BGH, Versäumnisurteil vom 30. Juli 2008 - XII ZR 126/06
Anteilige Haftung & f
iktives Einkommen
beim Volljährigenunterhalt

(Zitat, Rn 31) "Allein aufgrund des Umstands, dass es sich um fiktives Einkommen handelt, folgt auch im Rahmen der anteiligen Unterhaltspflicht nach § 1606 Abs. 3 Satz 1 BGB noch nicht, dass eine Mithaftung entfällt. Anderenfalls hätte der Elternteil die Möglichkeit, durch seine Pflichtverletzung den Wegfall seiner Unterhaltspflicht herbeizuführen. (...) Die Zurechnung fiktiven Einkommens ist für jedes Unterhaltsverhältnis gesondert zu beurteilen und setzt voraus, dass der Unterhaltspflichtige im jeweiligen Unterhaltsverhältnis gegen seine > unterhaltsrechtliche Erwerbsobliegenheit verstoßen hat. Die Erwerbsobliegenheiten beim Ehegattenunterhalt und beim Kindesunterhalt sind unterschiedlich ausgestaltet. Sie unterscheiden sich nicht zuletzt auch danach, ob sie den Unterhaltsberechtigten oder den Unterhaltspflichtigen betreffen, wie der vorliegende Fall deutlich macht.

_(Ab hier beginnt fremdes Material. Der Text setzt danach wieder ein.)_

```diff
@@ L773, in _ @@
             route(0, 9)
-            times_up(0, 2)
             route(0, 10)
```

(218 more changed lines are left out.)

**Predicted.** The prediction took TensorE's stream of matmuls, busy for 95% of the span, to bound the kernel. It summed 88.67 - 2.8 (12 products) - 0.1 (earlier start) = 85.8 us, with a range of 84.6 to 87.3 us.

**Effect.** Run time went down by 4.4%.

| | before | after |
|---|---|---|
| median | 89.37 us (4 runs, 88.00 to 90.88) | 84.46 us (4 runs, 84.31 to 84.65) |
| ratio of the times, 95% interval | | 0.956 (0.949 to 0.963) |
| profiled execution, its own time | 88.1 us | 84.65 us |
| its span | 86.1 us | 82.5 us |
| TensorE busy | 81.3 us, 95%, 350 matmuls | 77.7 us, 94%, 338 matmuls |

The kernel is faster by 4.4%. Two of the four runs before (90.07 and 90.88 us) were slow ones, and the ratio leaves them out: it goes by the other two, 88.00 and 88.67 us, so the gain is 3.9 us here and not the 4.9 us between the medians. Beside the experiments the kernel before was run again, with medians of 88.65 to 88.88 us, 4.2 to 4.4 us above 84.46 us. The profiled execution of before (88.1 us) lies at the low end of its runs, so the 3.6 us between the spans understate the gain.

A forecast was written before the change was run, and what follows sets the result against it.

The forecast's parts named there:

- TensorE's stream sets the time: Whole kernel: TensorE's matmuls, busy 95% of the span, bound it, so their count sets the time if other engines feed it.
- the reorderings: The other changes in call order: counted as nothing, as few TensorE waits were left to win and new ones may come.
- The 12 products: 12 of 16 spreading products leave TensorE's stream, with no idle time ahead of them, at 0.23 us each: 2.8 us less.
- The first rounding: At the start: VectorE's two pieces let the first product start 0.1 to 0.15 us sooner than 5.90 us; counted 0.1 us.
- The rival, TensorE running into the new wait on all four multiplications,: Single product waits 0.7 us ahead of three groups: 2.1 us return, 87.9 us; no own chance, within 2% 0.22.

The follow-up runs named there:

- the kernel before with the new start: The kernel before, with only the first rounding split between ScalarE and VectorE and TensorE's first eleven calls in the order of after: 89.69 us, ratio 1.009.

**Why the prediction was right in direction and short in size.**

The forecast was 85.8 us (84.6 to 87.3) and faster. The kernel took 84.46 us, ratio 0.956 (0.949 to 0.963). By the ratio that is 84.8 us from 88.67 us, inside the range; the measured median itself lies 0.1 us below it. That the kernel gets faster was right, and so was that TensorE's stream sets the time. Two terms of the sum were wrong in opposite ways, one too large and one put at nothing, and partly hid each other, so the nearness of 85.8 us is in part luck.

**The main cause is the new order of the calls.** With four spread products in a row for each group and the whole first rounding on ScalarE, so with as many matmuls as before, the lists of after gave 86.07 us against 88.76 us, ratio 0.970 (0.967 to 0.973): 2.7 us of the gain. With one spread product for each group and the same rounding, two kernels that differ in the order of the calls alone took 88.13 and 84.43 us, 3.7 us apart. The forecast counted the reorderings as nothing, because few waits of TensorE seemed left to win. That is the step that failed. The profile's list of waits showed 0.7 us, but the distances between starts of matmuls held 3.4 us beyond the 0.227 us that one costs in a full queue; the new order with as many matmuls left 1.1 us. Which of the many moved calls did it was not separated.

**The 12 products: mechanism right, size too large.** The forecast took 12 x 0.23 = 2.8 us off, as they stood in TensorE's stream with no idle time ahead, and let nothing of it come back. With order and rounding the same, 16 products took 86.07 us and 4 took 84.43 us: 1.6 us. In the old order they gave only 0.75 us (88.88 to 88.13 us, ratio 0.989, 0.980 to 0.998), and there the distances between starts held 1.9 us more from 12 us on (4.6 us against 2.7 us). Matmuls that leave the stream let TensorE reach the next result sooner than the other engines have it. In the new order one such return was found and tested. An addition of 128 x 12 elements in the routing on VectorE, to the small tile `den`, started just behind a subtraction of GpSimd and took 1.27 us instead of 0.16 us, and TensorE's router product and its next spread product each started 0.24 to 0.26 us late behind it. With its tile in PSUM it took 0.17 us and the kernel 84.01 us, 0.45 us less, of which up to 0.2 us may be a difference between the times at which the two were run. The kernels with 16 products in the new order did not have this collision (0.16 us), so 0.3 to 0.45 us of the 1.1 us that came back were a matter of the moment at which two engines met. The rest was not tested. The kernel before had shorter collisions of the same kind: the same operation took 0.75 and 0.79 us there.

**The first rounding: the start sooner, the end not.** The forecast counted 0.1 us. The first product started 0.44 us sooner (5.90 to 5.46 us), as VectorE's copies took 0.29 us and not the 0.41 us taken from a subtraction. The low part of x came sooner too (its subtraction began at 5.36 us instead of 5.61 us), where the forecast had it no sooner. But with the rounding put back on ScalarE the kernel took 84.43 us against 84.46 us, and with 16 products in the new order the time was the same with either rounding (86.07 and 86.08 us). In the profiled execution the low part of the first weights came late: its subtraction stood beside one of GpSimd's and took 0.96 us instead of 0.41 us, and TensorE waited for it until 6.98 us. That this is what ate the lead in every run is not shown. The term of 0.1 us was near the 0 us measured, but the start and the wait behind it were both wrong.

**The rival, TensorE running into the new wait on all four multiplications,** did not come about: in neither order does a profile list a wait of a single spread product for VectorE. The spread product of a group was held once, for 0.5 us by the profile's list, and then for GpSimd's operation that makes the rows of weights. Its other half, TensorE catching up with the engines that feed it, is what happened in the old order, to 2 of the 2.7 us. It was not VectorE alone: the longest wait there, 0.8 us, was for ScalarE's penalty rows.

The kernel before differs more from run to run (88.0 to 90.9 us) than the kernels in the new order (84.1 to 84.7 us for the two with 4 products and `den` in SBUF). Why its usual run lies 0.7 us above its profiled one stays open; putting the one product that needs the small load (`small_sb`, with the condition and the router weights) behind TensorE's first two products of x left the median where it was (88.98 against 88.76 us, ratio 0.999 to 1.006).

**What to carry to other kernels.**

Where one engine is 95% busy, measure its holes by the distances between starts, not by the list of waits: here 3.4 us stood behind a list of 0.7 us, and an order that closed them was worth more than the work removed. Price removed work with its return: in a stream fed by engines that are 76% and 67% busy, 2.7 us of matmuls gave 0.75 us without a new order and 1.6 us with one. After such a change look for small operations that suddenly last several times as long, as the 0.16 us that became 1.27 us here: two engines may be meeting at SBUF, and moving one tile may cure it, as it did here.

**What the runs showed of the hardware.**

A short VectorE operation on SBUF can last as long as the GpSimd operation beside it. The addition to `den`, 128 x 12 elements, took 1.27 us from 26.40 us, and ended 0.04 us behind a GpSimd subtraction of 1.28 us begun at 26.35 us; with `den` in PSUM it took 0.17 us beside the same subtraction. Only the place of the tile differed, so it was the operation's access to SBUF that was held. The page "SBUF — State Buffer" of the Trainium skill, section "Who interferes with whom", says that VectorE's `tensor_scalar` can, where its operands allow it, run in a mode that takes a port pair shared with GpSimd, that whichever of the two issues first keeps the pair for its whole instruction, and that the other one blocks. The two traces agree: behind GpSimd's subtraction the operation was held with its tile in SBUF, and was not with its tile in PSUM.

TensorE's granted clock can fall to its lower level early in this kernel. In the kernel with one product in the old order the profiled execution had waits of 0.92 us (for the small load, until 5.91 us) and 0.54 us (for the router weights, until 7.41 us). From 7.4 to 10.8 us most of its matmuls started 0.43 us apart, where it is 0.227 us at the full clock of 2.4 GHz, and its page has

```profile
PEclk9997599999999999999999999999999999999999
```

Während die Beklagte im Rahmen des Ehegattenunterhalts schon seit 1998 unterhaltsrechtlich zu einer Erwerbstätigkeit verpflichtet war, erfüllte sie ihre Unterhaltspflicht gegenüber den Kindern, solange diese noch minderjährig waren, allein durch deren Pflege und Erziehung (§ 1606 Abs. 3 Satz 2 BGB) . Da der Barunterhalt der Kinder gesichert war (§ 1603 Abs. 2 Satz 3 BGB) und auch ansonsten > kein Ausnahmefall von der Regel des § 1606 Abs. 3 Satz 2 BGB in Betracht kommt, war die Beklagte gegenüber ihren Kindern somit erst seit deren im Mai 2005 eingetretener Volljährigkeit zu einer Erwerbstätigkeit verpflichtet."


Leistungsfähiger Elternteil

bei Patchwork


OLG Düsseldorf, Beschluss vom 10.03.1992 - 1 WF 107/91 ( FamRZ 1992, 1099)
Volljährigenunterhalt bei Eltern mit neuem Lebenspartner - Patchwork


Anmerkung : Wenn ein anteilig haftender Elternteil mit einem neuen Partner (> Pachtwork) zusammen lebt, hat das Einfluss auf Haftungsverteilung. Denn beim Elternteil mit neuem Lebenspartner kommt es entweder wegen des Zusammenlebensin neuer Haushaltsgemeinschaft zur Zurechnung von weiterem Einkommen und/oder zur Korrektur der Selbstbehaltsätze.

  • Weiterführende Links:
    Unterhaltspflicht bei Patchwork > hier

Unterhaltsbegrenzung
Wenn ein Elternteil nicht leistungsfähig ist


BGH, Versäumnisurteil vom 30. Juli 2008 - XII ZR 126/06
Abgekürzte Bedarfsermittlung mit Düsseldorfer Tabelle: Wenn ein Elternteil nicht leistungsfähig ist


(Zitat, Rn 31 ) "Nach ständiger Rechtsprechung schuldet ein Elternteil allerdings höchstens den Unterhalt, der sich allein auf der Grundlage seines Einkommens aus der vierten Altersstufe der Düsseldorfer Tabelle ergibt (Senatsurteil BGHZ 164, 375, 378 = FamRZ 2006, 99, 100). Die Berechnung kann abgekürzt werden, wenn nur ein Elternteil Einkommen oberhalb des > eigenen angemessenen Unterhalts im Sinne von § 1603 Abs. 1 BGB (...) erzielt und der andere Elternteil nicht leistungsfähig ist. In diesem Fall kann der Kindesunterhalt zur Vereinfachung sogleich allein nach dem Einkommen des allein leistungsfähigen Elternteils bestimmt werden. (...)"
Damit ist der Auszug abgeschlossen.